■ Stored data entries ■
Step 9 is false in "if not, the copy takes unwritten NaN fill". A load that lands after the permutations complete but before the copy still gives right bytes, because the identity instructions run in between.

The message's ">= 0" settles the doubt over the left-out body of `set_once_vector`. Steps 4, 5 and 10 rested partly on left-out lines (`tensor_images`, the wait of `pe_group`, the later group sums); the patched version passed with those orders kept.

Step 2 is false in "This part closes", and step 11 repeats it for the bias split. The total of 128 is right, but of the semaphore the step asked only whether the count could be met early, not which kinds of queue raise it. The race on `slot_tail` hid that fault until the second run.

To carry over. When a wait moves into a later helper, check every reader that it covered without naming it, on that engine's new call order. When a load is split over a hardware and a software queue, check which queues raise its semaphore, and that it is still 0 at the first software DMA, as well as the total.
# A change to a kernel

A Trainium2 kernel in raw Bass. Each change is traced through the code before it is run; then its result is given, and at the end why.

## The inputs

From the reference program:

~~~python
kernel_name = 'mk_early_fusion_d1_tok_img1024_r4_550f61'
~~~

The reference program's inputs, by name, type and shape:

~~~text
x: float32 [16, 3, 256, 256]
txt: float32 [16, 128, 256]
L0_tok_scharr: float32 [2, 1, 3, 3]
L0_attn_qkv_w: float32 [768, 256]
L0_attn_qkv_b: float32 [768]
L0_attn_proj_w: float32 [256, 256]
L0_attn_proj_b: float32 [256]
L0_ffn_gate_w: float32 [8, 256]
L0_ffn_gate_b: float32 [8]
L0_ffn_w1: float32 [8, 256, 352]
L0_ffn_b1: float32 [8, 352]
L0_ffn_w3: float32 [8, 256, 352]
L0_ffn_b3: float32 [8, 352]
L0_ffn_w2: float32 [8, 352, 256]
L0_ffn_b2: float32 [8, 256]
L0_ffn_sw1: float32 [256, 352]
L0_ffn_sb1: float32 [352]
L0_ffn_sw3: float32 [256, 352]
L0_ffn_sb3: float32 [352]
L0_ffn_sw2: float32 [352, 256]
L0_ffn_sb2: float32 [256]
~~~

■ Exercise ■
Your reply should be nothing but the lines from the one containing "L0_attn_proj_b: float32 [256]" through the last line above, copied exactly; please include both ends.

■ Answer section ■
L0_attn_proj_b: float32 [256]
L0_ffn_gate_w: float32 [8, 256]
L0_ffn_gate_b: float32 [8]
L0_ffn_w1: float32 [8, 256, 352]
L0_ffn_b1: float32 [8, 352]
L0_ffn_w3: float32 [8, 256, 352]
L0_ffn_b3: float32 [8, 352]
L0_ffn_w2: float32 [8, 352, 256]
L0_ffn_b2: float32 [8, 256]
L0_ffn_sw1: float32 [256, 352]
L0_ffn_sb1: float32 [352]
L0_ffn_sw3: float32 [256, 352]
L0_ffn_sb3: float32 [352]
L0_ffn_sw2: float32 [352, 256]
L0_ffn_sb2: float32 [256]
~~~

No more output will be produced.